Mobile payment platforms such as Google Pay, PaytM, PhonePe, Square, PayPal and Alipay have benefited from the shift in consumer adoption of mobile banking.

As a result, they have also permanently changed the payout game to their advantage. But these platforms operate in a closed-loop payment world where a Google Pay user can send money to another bank account through only the search giant’s payment platform. This is similar to how Visa and Mastercard work, as they allow payment transactions to occur only within their own networks, not between them.

That business model could change “in part because of regulators favoring open, standardized platforms that lower barriers to entry,” according to a 2022 Banking Trends report from Accenture.
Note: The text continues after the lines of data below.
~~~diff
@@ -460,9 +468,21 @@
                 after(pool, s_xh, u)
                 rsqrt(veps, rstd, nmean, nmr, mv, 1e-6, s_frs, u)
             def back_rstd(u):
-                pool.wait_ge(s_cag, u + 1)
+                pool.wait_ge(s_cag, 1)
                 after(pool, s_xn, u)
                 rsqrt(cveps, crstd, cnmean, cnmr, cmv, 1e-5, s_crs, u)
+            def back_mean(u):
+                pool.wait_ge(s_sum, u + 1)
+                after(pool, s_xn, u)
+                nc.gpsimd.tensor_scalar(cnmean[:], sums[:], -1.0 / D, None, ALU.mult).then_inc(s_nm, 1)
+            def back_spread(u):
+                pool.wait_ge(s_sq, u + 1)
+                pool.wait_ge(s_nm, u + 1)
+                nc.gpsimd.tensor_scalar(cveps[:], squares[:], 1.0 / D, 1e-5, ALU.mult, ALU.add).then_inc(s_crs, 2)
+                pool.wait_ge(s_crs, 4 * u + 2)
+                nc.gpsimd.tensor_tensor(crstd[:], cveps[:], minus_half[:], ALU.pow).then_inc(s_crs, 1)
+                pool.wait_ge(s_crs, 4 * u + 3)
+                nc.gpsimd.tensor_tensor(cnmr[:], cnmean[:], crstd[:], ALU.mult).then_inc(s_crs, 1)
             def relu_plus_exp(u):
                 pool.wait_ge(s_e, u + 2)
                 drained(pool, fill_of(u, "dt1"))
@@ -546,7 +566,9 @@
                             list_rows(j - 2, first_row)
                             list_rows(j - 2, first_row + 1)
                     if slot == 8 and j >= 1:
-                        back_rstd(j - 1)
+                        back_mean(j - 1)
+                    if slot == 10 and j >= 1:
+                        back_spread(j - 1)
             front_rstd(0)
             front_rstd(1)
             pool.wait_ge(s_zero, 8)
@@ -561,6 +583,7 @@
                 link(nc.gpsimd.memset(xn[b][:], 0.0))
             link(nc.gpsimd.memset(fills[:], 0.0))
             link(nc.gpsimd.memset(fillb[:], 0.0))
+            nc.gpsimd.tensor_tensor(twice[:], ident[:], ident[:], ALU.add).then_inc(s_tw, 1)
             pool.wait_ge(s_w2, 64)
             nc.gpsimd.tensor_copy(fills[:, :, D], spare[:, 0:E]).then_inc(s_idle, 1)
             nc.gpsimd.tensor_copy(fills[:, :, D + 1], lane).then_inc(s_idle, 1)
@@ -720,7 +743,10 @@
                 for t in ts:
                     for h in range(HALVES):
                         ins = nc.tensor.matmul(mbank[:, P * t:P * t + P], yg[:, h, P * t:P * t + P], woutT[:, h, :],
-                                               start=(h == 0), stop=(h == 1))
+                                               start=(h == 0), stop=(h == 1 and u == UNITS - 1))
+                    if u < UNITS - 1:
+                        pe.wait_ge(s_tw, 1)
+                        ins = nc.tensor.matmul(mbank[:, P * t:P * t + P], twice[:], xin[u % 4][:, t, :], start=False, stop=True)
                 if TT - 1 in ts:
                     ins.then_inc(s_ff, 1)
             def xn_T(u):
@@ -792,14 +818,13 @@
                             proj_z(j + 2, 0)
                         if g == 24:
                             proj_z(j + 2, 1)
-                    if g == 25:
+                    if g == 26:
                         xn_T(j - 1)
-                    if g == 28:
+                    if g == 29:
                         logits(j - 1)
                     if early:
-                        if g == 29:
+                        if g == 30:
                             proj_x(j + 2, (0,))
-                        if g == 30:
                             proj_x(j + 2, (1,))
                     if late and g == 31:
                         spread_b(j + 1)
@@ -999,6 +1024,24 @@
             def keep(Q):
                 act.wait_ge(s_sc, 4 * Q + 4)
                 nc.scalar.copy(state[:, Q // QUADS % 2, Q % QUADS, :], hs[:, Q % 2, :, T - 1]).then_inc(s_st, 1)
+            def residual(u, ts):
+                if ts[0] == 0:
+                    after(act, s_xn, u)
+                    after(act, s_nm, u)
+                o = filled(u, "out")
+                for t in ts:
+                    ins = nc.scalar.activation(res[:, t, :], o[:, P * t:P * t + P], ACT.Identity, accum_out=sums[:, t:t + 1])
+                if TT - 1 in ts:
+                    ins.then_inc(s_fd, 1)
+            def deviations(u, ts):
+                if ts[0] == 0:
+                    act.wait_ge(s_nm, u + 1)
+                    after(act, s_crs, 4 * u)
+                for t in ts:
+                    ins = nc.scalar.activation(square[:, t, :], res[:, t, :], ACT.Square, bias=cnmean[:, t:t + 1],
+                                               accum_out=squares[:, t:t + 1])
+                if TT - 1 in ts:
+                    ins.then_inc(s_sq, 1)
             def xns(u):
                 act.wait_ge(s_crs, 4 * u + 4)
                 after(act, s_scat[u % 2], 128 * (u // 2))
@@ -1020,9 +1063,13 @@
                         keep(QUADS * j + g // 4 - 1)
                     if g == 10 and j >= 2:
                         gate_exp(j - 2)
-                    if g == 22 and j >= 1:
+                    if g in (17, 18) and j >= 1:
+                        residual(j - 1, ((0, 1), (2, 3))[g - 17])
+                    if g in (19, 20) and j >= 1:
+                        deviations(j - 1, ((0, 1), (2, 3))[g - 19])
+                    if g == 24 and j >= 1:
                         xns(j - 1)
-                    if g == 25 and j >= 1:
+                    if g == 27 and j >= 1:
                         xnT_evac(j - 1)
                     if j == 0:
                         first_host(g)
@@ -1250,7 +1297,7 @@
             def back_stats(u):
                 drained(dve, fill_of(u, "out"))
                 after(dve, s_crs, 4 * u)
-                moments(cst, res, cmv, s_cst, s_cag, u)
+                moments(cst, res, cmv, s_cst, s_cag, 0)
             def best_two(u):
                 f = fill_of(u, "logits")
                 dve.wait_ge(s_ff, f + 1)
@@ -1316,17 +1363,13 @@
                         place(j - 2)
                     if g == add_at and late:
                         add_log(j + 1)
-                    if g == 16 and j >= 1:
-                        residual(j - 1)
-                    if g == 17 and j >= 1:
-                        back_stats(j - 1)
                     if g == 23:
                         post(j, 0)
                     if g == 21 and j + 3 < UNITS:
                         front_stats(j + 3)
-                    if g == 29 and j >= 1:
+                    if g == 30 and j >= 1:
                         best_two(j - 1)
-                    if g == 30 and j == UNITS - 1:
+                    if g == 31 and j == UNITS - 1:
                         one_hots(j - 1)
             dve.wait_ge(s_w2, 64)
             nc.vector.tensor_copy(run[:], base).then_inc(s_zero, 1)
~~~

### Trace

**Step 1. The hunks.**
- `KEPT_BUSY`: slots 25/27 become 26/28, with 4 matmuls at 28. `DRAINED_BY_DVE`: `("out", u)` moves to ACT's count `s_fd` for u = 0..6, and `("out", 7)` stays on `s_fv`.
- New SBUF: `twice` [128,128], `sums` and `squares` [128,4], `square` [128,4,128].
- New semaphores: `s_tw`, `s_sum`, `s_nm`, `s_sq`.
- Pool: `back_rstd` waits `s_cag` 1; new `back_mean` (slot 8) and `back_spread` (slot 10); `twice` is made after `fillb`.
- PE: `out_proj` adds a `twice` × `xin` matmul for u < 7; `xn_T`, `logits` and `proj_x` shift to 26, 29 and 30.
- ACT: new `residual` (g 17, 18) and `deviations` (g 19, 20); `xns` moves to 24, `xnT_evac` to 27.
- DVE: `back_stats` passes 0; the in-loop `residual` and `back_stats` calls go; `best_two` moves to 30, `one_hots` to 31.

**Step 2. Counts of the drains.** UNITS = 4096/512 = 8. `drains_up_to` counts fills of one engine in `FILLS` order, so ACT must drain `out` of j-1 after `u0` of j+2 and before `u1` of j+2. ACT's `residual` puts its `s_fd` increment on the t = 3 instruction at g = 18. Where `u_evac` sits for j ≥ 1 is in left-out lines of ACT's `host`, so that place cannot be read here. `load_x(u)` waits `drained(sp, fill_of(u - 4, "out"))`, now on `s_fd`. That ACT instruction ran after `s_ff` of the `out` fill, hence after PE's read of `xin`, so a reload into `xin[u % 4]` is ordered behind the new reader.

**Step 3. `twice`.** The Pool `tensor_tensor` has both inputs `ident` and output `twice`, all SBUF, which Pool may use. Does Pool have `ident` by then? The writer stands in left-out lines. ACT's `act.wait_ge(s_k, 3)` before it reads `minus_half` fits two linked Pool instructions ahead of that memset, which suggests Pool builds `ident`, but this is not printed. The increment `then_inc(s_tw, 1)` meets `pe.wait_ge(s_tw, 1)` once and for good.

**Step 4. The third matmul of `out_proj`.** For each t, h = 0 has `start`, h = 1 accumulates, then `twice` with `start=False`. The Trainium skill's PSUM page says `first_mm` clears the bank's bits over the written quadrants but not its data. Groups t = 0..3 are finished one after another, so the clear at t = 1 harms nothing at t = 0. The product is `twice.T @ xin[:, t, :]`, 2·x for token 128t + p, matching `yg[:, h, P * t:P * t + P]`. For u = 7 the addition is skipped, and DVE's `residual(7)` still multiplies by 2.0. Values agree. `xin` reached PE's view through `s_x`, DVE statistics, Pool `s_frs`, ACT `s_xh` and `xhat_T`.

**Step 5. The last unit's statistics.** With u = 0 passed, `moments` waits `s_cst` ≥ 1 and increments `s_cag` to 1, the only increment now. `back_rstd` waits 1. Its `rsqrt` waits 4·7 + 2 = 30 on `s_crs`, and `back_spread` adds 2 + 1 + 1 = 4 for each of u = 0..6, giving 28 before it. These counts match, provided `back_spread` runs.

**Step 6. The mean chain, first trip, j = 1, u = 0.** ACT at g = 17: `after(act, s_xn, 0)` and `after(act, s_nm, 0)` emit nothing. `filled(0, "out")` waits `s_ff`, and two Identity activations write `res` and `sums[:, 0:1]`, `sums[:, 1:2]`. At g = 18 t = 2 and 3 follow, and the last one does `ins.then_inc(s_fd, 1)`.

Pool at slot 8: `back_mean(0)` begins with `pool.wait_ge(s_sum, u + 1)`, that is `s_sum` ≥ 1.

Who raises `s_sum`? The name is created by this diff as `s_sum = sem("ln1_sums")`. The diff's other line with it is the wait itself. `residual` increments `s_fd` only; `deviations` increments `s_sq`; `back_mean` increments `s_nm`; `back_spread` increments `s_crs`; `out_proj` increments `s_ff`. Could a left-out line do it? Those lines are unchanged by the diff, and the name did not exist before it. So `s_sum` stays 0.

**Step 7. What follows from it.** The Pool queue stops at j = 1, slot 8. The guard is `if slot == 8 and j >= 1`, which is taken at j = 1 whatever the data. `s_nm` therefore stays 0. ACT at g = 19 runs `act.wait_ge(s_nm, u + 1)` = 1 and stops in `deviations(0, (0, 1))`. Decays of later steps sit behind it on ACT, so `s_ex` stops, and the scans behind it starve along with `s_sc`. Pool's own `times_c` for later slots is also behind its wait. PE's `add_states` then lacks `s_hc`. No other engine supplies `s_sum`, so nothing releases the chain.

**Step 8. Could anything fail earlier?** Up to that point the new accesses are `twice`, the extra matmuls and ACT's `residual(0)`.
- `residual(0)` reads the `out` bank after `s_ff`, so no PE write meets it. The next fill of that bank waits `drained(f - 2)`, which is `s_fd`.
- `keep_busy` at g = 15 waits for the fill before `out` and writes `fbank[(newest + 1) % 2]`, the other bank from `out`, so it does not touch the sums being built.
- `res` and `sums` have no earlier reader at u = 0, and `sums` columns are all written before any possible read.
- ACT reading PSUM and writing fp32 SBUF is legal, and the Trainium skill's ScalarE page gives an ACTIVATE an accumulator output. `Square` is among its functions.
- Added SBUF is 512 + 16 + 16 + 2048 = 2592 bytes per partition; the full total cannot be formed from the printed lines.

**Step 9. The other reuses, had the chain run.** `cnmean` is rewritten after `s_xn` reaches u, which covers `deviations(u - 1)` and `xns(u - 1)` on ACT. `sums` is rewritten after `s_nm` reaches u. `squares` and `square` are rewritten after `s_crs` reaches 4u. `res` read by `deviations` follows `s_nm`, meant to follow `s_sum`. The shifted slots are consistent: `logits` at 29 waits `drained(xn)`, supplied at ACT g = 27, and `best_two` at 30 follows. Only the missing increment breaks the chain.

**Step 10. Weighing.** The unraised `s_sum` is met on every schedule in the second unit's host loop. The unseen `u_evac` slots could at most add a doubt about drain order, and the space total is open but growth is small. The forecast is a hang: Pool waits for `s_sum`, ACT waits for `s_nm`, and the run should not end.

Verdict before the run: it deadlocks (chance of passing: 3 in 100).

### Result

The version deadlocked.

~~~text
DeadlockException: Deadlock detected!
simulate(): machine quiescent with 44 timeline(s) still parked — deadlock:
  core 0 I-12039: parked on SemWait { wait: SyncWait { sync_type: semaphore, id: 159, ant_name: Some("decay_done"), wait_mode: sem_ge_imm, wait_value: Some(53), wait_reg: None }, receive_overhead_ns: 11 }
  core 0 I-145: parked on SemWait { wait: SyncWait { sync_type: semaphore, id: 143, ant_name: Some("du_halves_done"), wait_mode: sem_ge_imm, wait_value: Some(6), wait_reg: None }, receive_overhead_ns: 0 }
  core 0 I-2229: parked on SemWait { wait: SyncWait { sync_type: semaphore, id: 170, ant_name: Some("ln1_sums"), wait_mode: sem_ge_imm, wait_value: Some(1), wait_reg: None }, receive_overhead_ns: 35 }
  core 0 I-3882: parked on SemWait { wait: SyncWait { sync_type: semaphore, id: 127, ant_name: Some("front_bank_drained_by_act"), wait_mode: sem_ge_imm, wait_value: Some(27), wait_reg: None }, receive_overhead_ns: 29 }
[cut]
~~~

Some countries are already forcing payment platform providers to change their business model. China, for example, has ordered its internet companies to offer their rival company’s matchmaking and payment services on their platforms. In India, a new law requires all licensed mobile payment platforms to be able to provide interoperability between wallets. Pressure from regulators to make payment platforms interoperable comes at a time when the demand for technical experts is a major concern in the banking industry.

The shortage of technology, engineering, data and security experts that banks need to achieve their digital aspirations tends to hide a much larger problem: the attractiveness of banks as first-choice employers for all kinds of talent has faded, adds the Accenture report. The lack of adequate cybersecurity and the shortage of talent in the banking sector could potentially lead to a further increase in cyberattacks on user devices. And until this mismatch is corrected, it pays to be cautious and extremely careful when using a mobile device to make payments. In addition to regular digital hygiene practices such as updating the phone and rebooting regularly, consumers can ensure that they only use their phone for banking when the device is connected to a VPN. secured. iOS 16 users can enable lockdown mode as it limits the functionality of the device and protects it from any potential malware.

THE ESSENTIAL

According to a 2020 Statista survey in 25 Indian states, two-thirds of respondents said they have a smartphone. Of these, half said they send and receive money digitally, and around 31% said they have a mobile app for banking. Nearly 14% said they use their mobile phone for banking purposes.

Global cybersecurity firm Kaspersky warns of an increase in cyberattacks on Android and iOS devices in the Asia-Pacific (APAC) region. A mobile banking trojan, called Anubis, has been targeting Android users since 2017. Roaming Mantis is another prolific malware targeting mobile banking users.

Regulators are pushing to make payment platforms interoperable at a time when the demand for technical experts is a major concern in the banking industry.